Canary Wharf—London, England: A Pioneering Venture
(Columbia Business School, 1991, 1994)
A packet of case materials that examines the history and nature of the Canary Wharf development project from its inception to its insolvency and workout plan. From a retrospective view, students are asked to analyze what went wrong with the development strategy and why, and what factors contributed to Olympia & York's loss of the project.
Battery Park City Authority and the World Financial Center
(Battery Park City Authority, 1993)
A consultant to the Battery Park City Authority (BPCA) is asked to prepare a written briefing on the Olympia & York (O&Y) situation for the president and the board members. Under a ground lease from the authority, an O&Y entity owns and operates three of the four towers that make up Manhattan's World Financial Center. BPCA is concerned that O&Y may be approaching a filing for bankruptcy in the United States. Using primary materials and adopting the consultant's role, students are asked to develop a briefing paper on BPCA's position and its options. The issue turns around the authority's financial risk. From a strategic perspective, the question is, what actions could (and should) this nonprofit government entity take to enhance its control over the project and protect its financial lifeline?
Office 2.0: Considerations of the Post-Pandemic Office Landscape
(Michelle K. Felman, Russell C. Platt, 2022)
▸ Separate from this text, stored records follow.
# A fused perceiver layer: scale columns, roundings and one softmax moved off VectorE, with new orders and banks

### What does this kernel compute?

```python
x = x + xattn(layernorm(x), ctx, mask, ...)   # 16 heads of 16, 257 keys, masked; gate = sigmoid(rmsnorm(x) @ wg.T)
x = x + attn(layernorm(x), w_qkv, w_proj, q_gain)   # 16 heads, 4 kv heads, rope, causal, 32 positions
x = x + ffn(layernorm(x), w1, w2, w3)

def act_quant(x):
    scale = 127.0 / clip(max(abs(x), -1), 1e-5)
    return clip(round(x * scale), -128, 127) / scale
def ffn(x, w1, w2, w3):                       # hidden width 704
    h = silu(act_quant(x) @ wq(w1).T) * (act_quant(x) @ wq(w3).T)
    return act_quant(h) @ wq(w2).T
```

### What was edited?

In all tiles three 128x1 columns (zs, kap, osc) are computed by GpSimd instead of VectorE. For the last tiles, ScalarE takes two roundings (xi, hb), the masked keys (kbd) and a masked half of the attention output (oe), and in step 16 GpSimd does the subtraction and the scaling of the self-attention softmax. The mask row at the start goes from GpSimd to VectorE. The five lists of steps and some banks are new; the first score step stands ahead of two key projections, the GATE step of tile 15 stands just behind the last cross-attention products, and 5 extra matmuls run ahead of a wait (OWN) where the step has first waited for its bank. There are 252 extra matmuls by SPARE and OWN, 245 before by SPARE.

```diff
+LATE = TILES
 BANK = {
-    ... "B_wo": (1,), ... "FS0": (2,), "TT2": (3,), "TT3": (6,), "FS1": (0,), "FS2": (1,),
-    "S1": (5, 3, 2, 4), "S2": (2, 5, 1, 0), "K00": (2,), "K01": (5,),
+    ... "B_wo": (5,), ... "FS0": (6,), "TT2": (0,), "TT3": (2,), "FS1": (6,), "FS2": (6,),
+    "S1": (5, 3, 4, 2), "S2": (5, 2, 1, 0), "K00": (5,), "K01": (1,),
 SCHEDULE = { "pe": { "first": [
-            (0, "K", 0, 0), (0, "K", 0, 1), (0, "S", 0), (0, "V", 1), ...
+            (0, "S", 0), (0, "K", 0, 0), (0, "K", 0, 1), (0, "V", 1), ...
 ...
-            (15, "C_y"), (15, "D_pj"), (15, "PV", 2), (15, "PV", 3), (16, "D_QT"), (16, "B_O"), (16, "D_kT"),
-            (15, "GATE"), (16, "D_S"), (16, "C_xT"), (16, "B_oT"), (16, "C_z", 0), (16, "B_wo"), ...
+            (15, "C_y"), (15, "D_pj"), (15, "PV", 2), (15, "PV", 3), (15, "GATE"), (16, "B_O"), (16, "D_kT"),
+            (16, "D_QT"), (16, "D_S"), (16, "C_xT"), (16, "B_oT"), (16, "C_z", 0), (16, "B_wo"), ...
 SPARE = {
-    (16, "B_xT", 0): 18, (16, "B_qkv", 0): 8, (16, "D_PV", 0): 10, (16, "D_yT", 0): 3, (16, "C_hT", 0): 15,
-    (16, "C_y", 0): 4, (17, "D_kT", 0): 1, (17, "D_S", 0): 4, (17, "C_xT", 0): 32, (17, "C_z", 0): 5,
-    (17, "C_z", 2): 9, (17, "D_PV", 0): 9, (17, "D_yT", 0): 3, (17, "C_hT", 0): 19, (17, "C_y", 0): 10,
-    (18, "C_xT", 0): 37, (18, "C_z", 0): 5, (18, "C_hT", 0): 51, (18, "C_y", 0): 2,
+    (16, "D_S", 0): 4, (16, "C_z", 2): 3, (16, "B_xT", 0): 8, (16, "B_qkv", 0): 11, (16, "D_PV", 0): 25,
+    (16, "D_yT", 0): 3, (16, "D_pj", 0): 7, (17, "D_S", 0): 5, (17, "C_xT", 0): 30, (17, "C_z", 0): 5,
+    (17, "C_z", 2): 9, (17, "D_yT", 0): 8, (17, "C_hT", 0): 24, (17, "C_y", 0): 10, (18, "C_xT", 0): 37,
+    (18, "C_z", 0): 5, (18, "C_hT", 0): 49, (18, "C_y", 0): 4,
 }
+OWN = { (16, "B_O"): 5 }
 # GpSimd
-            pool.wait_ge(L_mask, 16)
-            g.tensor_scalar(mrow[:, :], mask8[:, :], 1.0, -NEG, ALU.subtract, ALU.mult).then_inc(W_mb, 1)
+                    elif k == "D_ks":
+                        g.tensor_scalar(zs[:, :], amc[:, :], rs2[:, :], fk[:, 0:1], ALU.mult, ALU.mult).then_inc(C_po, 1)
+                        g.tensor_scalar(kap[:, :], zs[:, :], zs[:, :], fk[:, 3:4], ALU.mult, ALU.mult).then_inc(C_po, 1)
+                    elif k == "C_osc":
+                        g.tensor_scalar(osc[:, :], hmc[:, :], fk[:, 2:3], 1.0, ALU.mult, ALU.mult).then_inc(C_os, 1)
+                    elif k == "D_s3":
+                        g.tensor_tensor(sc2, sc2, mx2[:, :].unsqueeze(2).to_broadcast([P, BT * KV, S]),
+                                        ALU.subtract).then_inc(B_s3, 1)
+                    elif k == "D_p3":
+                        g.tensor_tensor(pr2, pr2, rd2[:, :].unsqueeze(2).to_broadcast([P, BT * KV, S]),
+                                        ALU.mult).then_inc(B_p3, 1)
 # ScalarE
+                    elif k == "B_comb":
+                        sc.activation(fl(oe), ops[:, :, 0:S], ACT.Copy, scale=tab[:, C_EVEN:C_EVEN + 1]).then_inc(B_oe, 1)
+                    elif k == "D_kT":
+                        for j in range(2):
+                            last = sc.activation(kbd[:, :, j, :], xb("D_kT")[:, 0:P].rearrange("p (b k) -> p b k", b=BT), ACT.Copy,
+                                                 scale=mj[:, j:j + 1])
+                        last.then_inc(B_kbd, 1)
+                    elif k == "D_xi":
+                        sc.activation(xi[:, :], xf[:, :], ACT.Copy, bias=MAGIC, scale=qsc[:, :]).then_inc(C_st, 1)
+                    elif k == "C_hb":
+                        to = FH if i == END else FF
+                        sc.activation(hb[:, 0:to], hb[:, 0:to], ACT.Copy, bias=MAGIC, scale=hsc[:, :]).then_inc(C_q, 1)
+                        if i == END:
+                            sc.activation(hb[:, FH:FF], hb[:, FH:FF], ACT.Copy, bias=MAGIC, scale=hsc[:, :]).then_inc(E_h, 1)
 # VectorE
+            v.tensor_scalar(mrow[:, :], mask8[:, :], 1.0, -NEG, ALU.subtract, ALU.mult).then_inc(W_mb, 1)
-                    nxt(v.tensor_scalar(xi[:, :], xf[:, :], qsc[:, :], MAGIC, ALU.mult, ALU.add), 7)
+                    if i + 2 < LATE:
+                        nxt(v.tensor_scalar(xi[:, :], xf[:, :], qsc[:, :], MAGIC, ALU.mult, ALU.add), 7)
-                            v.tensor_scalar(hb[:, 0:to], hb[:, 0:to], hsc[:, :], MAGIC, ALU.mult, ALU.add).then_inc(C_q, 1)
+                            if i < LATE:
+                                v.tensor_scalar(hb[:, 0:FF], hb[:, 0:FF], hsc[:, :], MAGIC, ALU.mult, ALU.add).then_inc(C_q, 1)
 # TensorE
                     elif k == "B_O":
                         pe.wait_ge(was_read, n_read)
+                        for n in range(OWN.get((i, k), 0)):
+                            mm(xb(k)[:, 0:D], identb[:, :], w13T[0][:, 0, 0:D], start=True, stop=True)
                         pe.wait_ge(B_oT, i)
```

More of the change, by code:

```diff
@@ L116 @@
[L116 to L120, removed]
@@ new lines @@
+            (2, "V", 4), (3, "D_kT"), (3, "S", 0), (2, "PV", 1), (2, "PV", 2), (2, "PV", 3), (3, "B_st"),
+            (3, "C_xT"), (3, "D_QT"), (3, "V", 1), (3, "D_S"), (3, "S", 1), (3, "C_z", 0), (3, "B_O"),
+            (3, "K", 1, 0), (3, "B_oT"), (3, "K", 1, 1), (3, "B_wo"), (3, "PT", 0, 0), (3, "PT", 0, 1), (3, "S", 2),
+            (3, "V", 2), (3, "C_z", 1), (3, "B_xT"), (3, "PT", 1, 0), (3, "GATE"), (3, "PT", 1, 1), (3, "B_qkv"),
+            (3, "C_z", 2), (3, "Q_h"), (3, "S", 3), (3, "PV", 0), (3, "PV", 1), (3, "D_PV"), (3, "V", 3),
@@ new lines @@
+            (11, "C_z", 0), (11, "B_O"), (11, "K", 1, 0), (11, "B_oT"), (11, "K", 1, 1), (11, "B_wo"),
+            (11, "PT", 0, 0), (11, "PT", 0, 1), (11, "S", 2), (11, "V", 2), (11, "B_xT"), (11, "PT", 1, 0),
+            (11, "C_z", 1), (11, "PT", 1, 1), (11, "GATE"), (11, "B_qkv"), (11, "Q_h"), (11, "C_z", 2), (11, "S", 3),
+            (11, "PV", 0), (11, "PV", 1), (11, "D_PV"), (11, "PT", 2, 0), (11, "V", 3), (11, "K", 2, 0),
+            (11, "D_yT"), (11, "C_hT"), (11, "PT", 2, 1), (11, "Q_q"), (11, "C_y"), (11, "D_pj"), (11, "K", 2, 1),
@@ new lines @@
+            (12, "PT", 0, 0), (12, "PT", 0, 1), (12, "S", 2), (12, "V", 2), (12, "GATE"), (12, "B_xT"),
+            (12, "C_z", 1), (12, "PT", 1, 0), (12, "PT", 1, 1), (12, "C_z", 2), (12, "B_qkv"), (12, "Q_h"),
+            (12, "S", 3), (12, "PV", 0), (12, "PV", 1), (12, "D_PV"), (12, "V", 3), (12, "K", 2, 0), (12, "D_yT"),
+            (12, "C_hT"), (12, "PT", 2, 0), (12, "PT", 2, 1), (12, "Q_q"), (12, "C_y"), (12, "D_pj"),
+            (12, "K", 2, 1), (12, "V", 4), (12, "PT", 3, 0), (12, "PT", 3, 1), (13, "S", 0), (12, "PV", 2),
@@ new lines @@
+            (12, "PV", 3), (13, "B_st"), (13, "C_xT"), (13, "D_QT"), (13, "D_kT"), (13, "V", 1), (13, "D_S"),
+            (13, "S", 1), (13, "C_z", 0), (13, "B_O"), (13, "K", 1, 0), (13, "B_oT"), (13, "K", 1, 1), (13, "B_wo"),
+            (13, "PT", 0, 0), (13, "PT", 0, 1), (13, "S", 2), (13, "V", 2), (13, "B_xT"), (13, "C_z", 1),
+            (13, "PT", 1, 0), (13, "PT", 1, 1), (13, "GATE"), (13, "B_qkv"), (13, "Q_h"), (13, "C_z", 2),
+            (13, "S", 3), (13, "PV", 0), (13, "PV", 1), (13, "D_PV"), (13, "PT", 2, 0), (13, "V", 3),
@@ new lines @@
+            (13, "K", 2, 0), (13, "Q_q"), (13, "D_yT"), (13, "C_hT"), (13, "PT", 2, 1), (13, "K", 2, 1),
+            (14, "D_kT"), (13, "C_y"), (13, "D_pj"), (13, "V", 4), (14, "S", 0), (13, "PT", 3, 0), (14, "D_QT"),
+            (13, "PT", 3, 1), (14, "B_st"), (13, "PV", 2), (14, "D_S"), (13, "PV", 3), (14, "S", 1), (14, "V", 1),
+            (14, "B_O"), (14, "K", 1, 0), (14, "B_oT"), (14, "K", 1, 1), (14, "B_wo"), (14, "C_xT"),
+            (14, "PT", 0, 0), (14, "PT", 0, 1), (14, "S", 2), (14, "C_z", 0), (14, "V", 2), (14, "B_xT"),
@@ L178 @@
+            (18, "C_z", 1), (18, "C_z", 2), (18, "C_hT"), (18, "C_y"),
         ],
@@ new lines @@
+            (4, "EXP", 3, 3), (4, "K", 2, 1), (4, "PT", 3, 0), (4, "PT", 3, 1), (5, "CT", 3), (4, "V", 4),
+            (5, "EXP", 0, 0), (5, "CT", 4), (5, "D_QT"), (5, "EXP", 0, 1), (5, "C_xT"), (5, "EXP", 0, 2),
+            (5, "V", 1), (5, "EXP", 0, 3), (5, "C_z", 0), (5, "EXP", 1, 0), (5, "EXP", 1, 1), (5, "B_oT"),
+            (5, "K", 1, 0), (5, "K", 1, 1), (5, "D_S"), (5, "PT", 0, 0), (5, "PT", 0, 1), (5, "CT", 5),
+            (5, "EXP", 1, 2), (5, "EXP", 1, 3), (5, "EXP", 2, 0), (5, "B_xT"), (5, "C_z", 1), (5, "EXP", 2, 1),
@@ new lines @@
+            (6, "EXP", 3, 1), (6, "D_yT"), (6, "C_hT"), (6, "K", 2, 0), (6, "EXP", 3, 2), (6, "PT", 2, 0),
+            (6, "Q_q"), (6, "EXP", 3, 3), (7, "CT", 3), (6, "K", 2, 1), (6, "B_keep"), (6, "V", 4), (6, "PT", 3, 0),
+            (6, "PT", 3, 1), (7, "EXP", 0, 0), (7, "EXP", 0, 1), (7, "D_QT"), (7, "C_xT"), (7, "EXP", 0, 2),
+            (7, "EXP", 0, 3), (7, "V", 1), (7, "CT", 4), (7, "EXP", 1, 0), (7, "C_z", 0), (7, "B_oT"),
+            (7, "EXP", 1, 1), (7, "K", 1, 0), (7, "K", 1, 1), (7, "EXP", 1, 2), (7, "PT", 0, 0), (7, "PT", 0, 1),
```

In 2022, the US commercial real estate market is at a critical, unprecedented point. After almost 2 years of COVID-19 related mandatory lockdowns and remote-work for a large part of the nation's office-based employees, companies in real estate development as well as the tenants of those real estate complexes are grappling with strategic next steps. For consideration are the issues of location, building amenities, and continued labor market shifts with the new post-pandemic normal. In this case, students will learn about the commercial real estate market, with a special focus on major metropolitan areas as well as up-and-coming suburban development. Students will be asked to assess the business situation from the perspective of a real estate development manager as well as from that of a major financial services employer who is considering new office locations for its returning post-pandemic workforce.